No Additional Inference Latency
When deployed in production, we can explicitly compute and store \(W = W_0 + BA\) and perform inference as usual. Note that both \(W_0\) and \(BA\) are in \(\mathbb{R}^{d \times k}\). When we need to switch to another downstream task, we can recover \(W_0\) by subtracting \(BA\) and then adding a different \(B'A'\), a quick operation with very little memory overhead. Critically, this guarantees that we do not introduce any additional latency during inference compared to a fine-tuned model by construction.

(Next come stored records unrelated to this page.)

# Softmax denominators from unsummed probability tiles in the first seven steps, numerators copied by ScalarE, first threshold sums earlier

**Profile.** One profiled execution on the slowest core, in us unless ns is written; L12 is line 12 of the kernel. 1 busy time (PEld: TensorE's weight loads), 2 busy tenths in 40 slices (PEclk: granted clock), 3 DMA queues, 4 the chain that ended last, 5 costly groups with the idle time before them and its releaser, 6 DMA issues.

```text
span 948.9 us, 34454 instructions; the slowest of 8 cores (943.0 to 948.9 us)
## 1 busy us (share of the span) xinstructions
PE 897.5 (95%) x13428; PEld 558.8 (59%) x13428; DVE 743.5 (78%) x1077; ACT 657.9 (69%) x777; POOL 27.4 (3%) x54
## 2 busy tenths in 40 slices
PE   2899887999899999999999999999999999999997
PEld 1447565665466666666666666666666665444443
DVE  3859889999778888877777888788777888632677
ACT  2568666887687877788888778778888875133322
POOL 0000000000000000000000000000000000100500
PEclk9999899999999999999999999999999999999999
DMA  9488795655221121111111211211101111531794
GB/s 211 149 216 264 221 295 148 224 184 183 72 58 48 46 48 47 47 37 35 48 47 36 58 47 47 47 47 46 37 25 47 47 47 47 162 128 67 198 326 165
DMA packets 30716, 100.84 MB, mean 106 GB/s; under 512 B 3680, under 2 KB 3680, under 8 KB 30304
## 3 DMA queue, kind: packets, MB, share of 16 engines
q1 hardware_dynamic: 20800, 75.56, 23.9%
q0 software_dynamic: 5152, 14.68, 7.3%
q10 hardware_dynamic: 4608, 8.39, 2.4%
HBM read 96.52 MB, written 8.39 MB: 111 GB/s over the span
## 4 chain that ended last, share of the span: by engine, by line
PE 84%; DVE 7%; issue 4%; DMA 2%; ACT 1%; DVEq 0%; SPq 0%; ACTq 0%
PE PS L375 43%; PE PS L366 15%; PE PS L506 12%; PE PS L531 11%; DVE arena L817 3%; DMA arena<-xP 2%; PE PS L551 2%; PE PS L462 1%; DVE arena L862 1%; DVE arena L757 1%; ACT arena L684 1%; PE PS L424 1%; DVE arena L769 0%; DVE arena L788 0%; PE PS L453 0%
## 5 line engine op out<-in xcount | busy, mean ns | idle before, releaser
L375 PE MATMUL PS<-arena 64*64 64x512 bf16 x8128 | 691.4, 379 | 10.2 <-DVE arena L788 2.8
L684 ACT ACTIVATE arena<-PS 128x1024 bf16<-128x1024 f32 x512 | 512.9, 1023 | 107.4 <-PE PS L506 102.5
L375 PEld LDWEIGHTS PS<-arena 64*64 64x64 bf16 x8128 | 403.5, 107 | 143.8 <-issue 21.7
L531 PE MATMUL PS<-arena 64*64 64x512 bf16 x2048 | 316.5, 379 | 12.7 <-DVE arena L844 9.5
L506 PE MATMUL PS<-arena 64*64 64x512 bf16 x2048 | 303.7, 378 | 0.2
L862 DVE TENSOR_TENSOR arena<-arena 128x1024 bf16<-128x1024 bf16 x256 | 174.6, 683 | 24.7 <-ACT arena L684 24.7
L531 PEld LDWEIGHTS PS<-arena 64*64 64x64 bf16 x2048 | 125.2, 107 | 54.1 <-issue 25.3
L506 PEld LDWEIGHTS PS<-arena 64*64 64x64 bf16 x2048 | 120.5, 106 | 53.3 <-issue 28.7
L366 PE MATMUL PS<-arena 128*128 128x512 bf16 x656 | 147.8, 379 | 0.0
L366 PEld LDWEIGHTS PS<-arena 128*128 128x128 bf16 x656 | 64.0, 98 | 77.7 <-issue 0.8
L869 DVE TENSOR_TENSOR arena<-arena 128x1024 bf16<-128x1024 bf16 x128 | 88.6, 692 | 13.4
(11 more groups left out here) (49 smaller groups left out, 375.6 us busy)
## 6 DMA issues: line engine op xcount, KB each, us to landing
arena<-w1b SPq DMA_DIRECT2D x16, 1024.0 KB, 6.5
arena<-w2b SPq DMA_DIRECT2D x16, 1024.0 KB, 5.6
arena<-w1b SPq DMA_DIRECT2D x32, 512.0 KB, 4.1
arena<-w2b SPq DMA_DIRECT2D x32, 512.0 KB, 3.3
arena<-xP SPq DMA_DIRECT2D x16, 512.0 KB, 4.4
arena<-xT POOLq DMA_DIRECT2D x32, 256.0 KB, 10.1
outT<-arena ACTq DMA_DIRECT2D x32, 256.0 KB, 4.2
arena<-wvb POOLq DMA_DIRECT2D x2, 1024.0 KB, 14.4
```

13.1.4.2 Applying LoRA to Transformer
In principle, we can apply LoRA to any subset of weight matrices in a neural network to reduce the number of trainable parameters. In the Transformer architecture, there are four weight matrices in the self-attention module \((W_q, W_k, W_v, W_o)\) and two in the MLP module. We treat \(W_q\) (or \(W_k\), \(W_v\)) as a single matrix of dimension \(d_{model} \times d_{model}\), even though the output dimension is usually sliced into attention heads.
We limit our study to only adapting the attention weights for downstream tasks and freeze the MLP modules (so they are not trained in downstream tasks) both for simplicity and parameter-efficiency.We further study the effect on adapting different types of attention weight matrices in a Transformer in Section 7.1. We leave the empirical investigation of adapting the MLP layers, LayerNorm layers, and biases to a future work.
Practical Benefits and Limitations
The most significant benefit comes from the reduction in memory and storage usage. For a large Transformer trained with Adam, we reduce that VRAM usage by up to 2/3 if \(r \ll d_{model}\) as we do not need to store the optimizer states for the frozen parameters.
LoRA also has its limitations. For example, it is not straightforward to batch inputs to different tasks with different A and B in a single forward pass, if one chooses to absorb A and B into W to eliminate additional inference latency. Though it is possible to not merge the weights and dynamically choose the LoRA modules to use for samples in a batch for scenarios where latency is not critical.
13.1.5 Empirical Experiments
13.1.6 Related Works
Transformer Language Models
13.1.7 Understanding the Low-Rank Updates
13.1.8 Conclusion and Future Work
Fine-tuning enormous language models is prohibitively expensive in terms of the hardware required and the storage/switching cost for hosting independent instances for different tasks. We propose LoRA, an efficient adaptation strategy that neither introduces inference latency nor reduces input sequence length while retaining high model quality.
Importantly, it allows for quick task-switching when deployed as a service by sharing the vast majority of the model parameters. While we focused on Transformer language models, the proposed principles are generally applicable to any neural networks with dense layers.
There are many directions for future works:
LoRA can be combined with other efficient adaptation methods, potentially providing orthogonal improvement.
The mechanism behind fine-tuning or LoRA is far from clear – how are features learned during pre-training transformed to do well on downstream tasks? We believe that LoRA makes it more tractable to answer this than full finetuning.
We mostly depend on heuristics to select the weight matrices to apply LoRA to. Are there more principled ways to do it?
Finally, the rank-deficiency of \(\Delta W\) suggests that \(W\) could be rank-deficient as well, which can also be a source of inspiration for future works.